Кровавый снег декабря - Евгений Васильевич Шалашов
Визгливые азербайджанские женщины, мрачные мужчины и шумные дети норовили набить плоты всем, что удавалось захватить с собой. Страшные усатые старухи пытались тащить с собой даже коз. Первое время Клюев пытался объяснять, что излишнее добро на плоту не поместится, но куда там! Потом он просто плюнул: сами выбросят.
Семью усаживали на плот, показывали (на всякий случай), как правильно грести, и выводили с помощью баркаса подальше. Там плоты сбивали в караван — до сорока-пятидесяти штук. А уже потом, в сопровождении парусника, плоты отправлялись по Каспию. И пусть жители молятся (мусульмане — Аллаху, а христиане — Николаю Угоднику), чтобы Каспийское море не разыгралось весенним штормом!
Поручик матерился про себя: его, боевого офицера, сняли с бастиона и отправили заниматься тем, с чем мог бы справиться хороший унтер! Но с приказом не поспоришь.

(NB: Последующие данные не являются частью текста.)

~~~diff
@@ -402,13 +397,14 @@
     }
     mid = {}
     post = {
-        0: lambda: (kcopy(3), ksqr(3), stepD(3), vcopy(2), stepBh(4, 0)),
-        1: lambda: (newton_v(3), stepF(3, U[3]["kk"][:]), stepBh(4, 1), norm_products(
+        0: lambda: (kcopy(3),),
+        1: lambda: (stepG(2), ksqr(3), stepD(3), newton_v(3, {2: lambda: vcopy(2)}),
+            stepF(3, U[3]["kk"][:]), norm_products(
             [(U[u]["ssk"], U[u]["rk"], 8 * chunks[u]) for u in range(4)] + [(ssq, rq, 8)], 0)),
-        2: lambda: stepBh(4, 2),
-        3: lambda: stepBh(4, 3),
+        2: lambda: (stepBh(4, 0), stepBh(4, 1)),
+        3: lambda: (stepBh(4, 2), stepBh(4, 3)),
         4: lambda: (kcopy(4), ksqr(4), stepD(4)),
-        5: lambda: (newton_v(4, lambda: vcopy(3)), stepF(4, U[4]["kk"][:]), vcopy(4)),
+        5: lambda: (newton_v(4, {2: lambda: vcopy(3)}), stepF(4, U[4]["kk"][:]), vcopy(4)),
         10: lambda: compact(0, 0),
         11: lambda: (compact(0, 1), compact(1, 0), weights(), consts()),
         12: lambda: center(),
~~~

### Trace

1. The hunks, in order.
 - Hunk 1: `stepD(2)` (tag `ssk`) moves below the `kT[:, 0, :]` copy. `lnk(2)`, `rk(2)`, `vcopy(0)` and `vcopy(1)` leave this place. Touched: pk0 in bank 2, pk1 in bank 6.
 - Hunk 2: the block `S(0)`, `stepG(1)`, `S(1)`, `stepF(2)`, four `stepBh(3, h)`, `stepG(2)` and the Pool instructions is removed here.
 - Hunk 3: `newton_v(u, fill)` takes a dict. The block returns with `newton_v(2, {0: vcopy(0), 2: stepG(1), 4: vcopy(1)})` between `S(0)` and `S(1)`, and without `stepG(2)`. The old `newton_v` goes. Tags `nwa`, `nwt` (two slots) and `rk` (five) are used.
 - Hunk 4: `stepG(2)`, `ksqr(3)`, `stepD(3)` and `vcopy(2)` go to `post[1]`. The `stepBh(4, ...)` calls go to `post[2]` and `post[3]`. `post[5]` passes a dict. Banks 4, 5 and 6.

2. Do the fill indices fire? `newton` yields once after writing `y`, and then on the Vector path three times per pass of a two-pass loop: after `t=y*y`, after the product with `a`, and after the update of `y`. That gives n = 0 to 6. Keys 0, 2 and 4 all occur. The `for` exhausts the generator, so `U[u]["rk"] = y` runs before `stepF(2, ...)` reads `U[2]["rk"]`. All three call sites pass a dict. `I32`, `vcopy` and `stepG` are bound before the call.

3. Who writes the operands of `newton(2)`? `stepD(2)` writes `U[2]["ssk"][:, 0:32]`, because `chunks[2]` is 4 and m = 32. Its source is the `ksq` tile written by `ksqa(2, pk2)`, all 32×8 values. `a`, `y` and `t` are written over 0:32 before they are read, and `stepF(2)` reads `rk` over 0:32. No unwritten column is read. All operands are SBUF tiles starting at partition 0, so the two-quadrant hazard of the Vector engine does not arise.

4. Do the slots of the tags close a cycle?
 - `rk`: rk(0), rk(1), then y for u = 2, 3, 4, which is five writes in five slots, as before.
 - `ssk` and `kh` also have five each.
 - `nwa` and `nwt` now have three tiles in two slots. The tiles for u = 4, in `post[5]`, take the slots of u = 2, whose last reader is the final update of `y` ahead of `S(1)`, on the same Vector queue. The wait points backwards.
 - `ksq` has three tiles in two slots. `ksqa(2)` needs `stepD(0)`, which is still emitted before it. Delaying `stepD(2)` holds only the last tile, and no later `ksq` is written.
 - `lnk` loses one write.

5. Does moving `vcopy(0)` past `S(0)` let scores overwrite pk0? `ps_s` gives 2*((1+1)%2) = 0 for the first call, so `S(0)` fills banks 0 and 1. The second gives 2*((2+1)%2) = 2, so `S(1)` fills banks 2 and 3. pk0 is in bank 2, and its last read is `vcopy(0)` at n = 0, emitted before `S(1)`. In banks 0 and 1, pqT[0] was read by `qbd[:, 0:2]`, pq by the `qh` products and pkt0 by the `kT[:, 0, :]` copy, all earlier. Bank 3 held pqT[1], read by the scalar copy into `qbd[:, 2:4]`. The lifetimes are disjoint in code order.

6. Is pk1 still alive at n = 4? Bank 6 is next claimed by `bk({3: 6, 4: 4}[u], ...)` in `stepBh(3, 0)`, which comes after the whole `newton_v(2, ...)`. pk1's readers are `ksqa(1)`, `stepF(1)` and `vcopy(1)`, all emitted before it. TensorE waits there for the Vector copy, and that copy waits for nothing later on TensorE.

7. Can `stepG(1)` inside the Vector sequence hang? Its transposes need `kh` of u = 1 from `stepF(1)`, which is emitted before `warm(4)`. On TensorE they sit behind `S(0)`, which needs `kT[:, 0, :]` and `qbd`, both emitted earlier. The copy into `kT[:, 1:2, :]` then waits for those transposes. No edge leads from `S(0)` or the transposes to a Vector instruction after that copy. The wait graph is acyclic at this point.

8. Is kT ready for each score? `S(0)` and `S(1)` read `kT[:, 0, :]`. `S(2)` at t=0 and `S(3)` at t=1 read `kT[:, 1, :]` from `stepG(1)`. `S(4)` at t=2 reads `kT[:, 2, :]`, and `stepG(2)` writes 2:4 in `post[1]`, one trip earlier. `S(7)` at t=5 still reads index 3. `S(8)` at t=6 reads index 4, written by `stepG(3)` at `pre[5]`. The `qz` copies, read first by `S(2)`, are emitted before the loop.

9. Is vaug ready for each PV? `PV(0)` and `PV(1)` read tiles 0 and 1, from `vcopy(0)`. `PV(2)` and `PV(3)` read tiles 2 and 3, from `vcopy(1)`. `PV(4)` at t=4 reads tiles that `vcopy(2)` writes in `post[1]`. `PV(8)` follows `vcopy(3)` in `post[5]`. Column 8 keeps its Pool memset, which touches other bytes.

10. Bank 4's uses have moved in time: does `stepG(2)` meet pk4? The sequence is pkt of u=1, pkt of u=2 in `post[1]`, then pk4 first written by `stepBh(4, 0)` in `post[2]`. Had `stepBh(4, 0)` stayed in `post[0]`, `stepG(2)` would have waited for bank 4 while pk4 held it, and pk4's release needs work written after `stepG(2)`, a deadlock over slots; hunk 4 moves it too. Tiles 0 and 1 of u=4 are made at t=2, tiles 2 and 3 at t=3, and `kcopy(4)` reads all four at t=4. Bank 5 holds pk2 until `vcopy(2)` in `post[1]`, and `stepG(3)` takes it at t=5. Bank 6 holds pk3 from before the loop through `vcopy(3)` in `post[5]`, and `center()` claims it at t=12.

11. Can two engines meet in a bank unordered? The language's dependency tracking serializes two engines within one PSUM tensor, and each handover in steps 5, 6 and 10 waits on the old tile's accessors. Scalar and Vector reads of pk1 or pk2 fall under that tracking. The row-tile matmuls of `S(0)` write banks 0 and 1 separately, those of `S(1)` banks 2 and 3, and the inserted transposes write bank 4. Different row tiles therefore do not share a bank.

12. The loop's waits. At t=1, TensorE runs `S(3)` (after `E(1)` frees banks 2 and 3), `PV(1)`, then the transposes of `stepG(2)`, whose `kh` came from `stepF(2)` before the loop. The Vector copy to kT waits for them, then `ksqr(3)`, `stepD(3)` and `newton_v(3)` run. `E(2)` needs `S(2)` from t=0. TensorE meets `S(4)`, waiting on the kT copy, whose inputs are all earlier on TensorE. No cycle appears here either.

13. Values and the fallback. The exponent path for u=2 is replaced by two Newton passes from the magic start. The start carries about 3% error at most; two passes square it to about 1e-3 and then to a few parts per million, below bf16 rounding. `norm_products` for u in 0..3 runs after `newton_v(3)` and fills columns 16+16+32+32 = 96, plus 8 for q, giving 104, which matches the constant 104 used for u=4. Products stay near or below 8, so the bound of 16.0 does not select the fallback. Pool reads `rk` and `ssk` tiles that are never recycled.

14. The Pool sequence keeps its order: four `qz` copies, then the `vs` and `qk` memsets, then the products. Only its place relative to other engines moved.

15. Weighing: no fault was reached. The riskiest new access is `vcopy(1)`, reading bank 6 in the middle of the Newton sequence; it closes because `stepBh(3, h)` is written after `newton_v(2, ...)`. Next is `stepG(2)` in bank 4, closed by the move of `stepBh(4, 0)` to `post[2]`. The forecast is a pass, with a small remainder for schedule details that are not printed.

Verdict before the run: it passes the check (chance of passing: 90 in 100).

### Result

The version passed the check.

С трудом, но к концу недели мирные жители были вывезены. На армию плотов почти не осталось (никто же не позаботился вернуть их обратно). И, как на грех, только что бывшее спокойным море стало штормить. Соваться туда было бессмысленно. Не то что рыбацкие баркасы, но и океанские фрегаты не рискнули бы идти по разбушевавшемуся Каспию.
Генерал Вельяминов созвал совещание старших офицеров.
— Итак, господа, — негромко начал он, — нам противостоит неприятель, численность которого превышает наши войска в семь, а то и в девять раз. Какие будут предложения и мнения?
За долгие годы, проведённые рядом с Ермоловым, генерал-майор сам стал чем-то походить на Алексея Петровича: поворотом ли головы, манерой ли держаться. Правда, в отличие от небрежного в одежде и причёске Главнокомандующего, Вельяминов был настоящим аккуратистом: гладко зачёсанные волосы, застёгнутый на все пуговицы мундир. Не зная, что Алексей Алексеевич происходит из старинного боярского рода, занимавшего важнейшие посты при первых князьях московских, можно было подумать, что перед вами остзейский немец. Однако речь генерала была спокойная, даже мягкая, в отличие от рокочущих звуков того же Ермолова.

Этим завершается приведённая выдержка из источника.